Heart Issues

A long time ago, smart people believed everything in the universe could be broken down into four essences. Fire, air, water, and earth. Alchemists believed that they could combine these things in the right ways to make gold.

As silly as it seems now, those ideas were conceptually accurate. Now, instead of four essences, we have a periodic table of elements. We have split the atom. People can build complex materials using nothing but a whiteboard and a chemistry set. And many of those materials helped us fly to the moon.

But back then, people believed and taught a more primitive idea. In addition to the four essences, ancient philosophers believed there was a quintessence — a fifth essence that unites those four.

Today, we still use the words, even if their original meanings have matured into irrelevance. Quintessence, having shed its metaphysical origins, now represents a perfect, refined extract, the premier example of something.

Some people believe there is nothing eternal, and therefore by extension, there is no moral reason to cultivate quintessential values.
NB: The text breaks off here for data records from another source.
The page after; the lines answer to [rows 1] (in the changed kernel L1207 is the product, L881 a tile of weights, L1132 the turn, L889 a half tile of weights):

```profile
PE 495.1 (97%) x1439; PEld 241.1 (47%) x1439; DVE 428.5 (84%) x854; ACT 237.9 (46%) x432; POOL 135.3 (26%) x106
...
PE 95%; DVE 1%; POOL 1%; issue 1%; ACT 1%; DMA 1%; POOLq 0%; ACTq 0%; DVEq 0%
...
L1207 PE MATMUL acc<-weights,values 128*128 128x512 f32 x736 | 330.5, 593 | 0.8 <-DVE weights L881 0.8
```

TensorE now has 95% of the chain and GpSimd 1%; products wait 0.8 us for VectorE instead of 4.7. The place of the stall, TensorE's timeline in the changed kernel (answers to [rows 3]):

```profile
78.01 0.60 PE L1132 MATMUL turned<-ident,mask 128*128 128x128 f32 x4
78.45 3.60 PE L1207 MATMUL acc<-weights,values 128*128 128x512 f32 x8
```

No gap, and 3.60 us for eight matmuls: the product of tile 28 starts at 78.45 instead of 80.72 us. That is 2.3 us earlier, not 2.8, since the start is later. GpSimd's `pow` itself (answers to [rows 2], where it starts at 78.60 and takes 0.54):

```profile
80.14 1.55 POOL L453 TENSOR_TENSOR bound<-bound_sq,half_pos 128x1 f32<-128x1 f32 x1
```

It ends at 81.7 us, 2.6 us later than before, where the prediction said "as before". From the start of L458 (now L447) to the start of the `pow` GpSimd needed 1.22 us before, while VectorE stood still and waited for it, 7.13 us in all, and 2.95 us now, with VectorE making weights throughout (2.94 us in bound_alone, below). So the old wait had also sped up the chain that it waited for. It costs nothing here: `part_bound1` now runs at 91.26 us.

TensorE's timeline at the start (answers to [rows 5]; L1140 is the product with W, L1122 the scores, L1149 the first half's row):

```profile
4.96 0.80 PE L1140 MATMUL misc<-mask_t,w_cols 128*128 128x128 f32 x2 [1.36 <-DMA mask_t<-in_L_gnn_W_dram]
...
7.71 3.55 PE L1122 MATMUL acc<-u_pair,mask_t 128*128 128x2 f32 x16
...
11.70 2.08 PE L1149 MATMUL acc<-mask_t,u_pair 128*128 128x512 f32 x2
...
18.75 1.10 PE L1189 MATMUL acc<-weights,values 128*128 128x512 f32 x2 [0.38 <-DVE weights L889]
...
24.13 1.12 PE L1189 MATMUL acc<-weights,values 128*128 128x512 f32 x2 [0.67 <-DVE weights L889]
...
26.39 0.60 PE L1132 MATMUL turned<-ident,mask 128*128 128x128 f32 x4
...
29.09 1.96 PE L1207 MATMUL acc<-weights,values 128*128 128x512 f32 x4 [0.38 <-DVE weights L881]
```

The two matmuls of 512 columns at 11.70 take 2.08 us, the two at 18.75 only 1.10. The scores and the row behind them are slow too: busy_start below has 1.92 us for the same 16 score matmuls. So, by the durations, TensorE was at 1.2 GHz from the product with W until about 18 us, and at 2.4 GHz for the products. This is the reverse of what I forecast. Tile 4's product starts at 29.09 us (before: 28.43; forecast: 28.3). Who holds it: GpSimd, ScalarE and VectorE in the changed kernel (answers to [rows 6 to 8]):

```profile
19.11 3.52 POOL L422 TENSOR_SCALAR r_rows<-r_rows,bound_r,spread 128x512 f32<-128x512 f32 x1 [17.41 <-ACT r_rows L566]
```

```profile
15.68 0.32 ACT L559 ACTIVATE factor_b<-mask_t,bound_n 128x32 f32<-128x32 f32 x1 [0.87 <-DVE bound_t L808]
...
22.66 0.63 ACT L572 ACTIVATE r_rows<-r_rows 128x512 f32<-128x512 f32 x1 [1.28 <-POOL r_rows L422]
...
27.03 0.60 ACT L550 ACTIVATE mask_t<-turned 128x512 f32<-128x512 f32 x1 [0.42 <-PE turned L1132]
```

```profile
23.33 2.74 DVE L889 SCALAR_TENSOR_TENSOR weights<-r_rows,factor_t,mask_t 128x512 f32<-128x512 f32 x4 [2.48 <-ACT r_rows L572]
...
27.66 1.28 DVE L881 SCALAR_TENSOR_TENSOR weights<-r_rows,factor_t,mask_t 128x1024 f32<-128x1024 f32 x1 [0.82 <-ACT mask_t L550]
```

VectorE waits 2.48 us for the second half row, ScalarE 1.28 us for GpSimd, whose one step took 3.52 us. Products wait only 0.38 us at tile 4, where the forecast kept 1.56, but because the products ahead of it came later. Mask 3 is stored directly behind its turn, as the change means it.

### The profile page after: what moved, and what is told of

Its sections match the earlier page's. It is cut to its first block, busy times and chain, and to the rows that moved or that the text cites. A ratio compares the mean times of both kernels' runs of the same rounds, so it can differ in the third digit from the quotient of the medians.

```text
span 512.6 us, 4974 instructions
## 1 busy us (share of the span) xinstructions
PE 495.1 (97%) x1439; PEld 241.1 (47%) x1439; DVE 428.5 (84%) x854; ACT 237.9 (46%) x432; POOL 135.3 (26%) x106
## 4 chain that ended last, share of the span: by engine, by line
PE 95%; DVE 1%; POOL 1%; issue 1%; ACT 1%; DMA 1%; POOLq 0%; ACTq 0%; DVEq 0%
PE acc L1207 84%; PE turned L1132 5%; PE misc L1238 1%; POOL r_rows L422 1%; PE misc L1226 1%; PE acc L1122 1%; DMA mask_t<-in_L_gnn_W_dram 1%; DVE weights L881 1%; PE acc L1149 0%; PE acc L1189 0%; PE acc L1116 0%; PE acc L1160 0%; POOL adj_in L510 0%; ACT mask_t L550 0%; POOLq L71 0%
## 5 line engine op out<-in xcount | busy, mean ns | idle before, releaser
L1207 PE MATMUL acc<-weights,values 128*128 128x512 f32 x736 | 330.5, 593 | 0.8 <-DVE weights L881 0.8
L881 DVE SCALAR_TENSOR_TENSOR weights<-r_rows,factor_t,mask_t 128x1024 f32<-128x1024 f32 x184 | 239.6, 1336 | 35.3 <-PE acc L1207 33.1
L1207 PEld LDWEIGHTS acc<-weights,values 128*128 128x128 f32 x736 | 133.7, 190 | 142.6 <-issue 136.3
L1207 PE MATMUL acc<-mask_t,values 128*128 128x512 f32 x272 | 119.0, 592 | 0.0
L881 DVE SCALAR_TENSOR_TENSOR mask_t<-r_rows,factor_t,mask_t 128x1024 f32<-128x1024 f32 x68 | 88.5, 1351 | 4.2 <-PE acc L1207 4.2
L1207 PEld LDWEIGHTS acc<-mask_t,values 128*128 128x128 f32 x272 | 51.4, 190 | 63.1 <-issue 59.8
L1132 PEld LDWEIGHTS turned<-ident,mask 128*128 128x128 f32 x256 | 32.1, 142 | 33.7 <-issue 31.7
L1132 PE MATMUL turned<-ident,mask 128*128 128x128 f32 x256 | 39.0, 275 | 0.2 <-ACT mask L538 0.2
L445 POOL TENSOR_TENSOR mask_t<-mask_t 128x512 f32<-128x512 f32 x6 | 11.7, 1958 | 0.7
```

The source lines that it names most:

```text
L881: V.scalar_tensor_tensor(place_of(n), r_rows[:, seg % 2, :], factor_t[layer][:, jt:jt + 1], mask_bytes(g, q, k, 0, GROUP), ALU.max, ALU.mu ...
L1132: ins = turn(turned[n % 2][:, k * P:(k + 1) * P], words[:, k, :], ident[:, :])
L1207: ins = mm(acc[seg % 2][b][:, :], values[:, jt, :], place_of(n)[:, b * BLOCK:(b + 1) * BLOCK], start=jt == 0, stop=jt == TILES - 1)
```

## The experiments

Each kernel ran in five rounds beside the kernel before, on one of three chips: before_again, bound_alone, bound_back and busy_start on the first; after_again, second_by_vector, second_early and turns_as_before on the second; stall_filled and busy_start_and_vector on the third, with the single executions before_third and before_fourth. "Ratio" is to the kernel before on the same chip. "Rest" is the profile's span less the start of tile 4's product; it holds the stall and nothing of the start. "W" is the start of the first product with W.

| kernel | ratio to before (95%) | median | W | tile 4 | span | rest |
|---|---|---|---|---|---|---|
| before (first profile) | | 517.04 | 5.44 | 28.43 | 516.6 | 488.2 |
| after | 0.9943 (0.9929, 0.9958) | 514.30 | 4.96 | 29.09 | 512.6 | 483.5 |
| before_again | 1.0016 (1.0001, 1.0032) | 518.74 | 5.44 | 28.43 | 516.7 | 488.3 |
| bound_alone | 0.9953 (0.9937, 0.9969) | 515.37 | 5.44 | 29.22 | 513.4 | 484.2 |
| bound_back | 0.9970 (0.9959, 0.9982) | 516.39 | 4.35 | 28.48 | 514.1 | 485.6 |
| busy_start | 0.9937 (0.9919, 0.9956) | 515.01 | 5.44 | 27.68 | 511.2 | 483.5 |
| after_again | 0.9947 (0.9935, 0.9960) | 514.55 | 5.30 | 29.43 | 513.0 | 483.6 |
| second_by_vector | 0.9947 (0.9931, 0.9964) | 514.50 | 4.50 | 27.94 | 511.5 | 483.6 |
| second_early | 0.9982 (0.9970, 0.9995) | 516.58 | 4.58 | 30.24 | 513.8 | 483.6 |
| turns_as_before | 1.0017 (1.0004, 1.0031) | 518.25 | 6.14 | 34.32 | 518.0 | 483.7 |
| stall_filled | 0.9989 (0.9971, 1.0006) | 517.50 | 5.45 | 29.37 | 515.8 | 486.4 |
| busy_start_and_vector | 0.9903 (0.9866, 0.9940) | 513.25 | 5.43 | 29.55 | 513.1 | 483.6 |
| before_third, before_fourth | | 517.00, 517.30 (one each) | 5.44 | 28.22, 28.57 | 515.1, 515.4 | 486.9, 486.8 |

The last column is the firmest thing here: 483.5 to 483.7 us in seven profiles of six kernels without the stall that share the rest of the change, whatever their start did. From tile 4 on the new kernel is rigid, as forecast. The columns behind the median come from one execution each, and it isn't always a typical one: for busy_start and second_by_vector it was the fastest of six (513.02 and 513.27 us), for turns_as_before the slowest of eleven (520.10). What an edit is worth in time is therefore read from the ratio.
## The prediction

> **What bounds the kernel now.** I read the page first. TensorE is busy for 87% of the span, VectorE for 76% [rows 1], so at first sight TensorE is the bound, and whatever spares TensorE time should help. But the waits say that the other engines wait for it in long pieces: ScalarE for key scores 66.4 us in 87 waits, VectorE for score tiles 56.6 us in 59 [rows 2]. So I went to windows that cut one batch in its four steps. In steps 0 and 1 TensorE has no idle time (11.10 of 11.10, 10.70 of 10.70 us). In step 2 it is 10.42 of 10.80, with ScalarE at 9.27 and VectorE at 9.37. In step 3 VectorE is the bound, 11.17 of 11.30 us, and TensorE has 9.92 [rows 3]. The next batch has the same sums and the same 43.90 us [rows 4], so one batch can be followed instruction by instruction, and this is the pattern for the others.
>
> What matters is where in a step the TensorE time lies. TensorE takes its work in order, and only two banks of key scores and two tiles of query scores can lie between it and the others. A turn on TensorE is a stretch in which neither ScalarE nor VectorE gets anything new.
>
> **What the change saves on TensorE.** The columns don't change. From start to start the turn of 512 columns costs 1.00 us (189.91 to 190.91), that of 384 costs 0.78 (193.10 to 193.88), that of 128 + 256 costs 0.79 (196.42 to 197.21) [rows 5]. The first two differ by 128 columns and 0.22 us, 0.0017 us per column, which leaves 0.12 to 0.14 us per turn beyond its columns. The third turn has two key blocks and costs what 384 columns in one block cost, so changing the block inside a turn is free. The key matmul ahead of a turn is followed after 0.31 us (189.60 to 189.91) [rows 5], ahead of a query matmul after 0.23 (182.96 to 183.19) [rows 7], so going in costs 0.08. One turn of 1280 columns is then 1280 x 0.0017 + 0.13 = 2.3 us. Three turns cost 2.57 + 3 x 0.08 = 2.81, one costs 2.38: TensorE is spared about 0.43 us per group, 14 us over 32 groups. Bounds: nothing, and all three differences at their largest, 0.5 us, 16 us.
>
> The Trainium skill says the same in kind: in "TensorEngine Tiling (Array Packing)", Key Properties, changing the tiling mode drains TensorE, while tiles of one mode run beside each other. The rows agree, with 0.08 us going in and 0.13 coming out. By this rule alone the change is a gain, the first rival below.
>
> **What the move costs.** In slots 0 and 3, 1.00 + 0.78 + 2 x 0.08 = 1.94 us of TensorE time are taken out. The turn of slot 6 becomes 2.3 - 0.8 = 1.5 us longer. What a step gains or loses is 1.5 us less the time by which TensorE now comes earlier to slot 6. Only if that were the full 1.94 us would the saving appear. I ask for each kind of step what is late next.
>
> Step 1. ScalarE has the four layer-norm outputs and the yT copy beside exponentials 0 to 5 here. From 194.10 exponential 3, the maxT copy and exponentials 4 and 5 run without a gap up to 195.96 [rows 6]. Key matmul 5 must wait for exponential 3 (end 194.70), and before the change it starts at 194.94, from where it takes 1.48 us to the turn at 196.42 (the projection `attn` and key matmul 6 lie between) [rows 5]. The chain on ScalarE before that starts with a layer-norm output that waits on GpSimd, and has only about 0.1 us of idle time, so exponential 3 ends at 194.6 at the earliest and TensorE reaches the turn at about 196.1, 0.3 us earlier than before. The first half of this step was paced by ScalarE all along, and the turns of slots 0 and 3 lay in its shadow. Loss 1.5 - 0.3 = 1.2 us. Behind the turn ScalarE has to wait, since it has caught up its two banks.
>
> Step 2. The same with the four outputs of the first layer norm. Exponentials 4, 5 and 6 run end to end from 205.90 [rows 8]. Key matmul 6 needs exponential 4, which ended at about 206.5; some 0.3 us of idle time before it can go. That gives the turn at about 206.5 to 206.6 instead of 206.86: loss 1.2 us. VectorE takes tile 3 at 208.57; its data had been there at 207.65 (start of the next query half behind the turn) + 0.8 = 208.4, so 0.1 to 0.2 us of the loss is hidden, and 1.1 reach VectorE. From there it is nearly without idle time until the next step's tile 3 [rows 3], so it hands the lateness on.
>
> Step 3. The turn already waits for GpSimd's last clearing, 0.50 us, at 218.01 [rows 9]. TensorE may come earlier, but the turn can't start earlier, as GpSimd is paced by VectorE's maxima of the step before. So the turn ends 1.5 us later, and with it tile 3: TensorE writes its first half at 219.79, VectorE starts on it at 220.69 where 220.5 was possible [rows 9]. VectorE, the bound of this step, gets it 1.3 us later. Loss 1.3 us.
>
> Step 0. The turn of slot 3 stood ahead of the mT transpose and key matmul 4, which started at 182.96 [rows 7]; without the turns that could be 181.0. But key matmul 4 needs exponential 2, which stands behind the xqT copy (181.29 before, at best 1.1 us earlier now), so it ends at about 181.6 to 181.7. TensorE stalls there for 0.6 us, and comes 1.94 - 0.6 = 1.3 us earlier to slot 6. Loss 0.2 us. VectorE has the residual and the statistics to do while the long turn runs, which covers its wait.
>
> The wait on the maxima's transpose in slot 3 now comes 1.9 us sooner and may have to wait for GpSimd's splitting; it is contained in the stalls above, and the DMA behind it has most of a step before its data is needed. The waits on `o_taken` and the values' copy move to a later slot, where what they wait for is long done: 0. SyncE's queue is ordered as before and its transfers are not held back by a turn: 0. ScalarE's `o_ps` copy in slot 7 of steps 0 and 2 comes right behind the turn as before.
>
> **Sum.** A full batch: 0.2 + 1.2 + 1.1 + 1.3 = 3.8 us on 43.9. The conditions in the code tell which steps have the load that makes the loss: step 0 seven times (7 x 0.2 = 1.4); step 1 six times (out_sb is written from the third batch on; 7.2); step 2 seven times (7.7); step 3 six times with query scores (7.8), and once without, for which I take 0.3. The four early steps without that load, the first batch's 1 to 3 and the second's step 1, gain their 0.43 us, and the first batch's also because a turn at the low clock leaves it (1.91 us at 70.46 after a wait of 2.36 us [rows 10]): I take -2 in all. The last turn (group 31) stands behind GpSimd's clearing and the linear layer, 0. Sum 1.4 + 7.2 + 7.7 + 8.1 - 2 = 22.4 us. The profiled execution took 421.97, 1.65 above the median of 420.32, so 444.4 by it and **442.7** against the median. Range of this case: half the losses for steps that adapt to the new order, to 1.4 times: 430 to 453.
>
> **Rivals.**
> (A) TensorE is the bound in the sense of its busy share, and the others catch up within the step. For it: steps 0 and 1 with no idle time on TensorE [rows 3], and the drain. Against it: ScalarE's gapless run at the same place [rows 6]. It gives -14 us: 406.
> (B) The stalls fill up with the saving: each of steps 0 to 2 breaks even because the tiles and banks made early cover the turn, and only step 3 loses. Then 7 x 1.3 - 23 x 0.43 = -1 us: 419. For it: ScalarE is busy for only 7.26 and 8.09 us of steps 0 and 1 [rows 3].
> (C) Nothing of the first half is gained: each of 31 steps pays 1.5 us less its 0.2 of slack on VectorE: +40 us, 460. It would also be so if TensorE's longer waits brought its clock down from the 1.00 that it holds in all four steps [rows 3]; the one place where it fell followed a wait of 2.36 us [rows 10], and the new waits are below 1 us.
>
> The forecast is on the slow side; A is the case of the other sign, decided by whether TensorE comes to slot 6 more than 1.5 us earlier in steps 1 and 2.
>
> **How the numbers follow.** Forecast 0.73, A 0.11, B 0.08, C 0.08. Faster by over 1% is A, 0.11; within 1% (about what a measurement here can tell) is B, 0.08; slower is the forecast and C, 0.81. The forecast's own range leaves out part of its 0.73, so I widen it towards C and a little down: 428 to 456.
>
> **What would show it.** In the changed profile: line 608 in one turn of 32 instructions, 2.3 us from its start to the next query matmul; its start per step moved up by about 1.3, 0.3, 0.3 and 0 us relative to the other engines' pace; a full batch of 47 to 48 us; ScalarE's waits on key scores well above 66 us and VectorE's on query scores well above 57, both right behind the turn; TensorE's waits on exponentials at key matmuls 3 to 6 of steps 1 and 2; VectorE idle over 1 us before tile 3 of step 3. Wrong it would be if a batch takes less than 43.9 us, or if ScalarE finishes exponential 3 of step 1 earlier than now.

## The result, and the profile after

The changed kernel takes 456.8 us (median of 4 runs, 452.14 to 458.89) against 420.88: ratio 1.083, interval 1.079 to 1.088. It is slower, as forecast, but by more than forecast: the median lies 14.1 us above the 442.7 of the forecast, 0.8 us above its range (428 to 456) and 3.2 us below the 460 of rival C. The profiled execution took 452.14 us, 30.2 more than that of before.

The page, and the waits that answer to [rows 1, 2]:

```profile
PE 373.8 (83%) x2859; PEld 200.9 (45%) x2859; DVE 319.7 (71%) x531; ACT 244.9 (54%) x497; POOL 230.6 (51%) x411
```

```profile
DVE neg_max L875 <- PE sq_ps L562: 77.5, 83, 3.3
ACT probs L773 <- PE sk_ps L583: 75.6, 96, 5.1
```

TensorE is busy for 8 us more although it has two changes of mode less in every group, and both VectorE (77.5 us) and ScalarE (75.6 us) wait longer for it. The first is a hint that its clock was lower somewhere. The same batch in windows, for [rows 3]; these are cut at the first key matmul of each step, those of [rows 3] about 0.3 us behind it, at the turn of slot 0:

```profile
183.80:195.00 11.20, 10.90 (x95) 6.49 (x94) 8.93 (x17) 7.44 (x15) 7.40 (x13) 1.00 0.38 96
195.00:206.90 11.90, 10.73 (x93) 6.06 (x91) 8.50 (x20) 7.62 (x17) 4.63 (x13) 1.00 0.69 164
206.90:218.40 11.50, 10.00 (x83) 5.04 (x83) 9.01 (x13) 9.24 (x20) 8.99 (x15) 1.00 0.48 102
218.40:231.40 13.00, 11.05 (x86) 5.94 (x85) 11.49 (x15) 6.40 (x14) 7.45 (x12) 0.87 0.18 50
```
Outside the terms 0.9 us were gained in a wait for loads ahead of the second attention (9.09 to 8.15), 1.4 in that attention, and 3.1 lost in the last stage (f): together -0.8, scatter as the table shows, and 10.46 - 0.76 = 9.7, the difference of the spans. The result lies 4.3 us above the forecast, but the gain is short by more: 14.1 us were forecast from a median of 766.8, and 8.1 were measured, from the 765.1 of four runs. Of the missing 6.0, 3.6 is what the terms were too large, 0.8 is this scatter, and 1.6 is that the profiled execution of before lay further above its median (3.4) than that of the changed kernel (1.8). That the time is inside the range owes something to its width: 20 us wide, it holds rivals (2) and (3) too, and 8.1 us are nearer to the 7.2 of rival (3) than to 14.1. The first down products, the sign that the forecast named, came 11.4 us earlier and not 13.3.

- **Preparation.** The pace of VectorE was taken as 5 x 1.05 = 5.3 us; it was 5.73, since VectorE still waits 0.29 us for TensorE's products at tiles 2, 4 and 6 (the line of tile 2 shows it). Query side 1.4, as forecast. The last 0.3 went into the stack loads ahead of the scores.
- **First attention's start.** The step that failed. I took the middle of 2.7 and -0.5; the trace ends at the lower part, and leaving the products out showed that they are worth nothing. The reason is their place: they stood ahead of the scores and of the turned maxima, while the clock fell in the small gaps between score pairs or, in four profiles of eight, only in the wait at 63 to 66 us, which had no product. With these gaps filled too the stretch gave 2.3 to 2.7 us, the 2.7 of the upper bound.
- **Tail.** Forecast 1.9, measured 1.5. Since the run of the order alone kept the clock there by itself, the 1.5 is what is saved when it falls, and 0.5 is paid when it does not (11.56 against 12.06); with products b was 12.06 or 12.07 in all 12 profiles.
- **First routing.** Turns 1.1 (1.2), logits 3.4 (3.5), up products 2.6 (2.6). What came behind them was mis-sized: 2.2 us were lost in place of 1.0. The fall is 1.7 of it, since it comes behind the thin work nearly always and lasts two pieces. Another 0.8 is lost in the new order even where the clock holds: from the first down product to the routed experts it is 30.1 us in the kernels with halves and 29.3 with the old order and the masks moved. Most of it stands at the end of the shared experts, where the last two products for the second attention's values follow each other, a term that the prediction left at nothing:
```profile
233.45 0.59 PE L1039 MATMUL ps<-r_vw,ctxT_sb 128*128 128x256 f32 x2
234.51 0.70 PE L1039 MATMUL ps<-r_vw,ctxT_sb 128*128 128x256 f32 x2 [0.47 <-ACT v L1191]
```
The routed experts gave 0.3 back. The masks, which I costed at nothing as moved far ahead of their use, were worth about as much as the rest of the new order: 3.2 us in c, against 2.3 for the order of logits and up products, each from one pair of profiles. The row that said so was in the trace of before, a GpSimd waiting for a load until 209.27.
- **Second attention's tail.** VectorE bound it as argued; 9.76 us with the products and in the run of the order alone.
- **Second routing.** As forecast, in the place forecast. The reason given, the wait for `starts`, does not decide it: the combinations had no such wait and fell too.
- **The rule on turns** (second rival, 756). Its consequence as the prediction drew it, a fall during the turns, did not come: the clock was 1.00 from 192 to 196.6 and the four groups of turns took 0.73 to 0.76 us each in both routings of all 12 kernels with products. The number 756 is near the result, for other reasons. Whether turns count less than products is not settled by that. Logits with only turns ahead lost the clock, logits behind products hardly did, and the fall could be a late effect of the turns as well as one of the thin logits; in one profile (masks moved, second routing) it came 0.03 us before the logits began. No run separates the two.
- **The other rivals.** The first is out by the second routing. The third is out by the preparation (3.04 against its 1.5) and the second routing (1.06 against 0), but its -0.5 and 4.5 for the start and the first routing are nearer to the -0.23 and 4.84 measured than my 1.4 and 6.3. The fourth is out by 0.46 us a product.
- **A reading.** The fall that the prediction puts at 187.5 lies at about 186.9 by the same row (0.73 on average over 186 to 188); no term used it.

What makes a person want to do good is based on simple human desire and the force of will. Other people believe that they can receive divine blessings and favor through virtuous living.

When we evaluate ourselves or the world around us, what quintessence do we find?What is the mortar of our hearts made from? Upon a critical review, does the final product have integrity, or does it easily decay? When we reduce down our life and examine its refined extract, do we see something valuable and precious? Or are we left with ashes and dust?

Perhaps a diligent life of principle isn’t just fitting for gurus and saints. Maybe it is a path of enrichment and enlightenment for all who seek. Maybe the power to improve our lives and the world around us is as accessible to us as mere thought. As thought gives way to attitude, and attitude motivates a behavior, and a behavior becomes a habit, maybe that end result is something precious.

If a heart of gold can be rendered by mere thought, then maybe the alchemists were right after all.

A Fresh Start

A hundred years ago, in the midst of a violent conflict, a miracle happened.

In the Great War, the entrenched soldiers on both sides spontaneously dropped their weapons and began to sing. First, the singing rang out from the German troops. A familiar tune, sung in the language of the Fatherland. It was recognized by the British troops who joined in. Some time later, white flags of truce began to wave from both of the opposing trenches. The troops spontaneously unified, declaring a truce that lasted from Christmas Eve 1914 through New Year’s Day.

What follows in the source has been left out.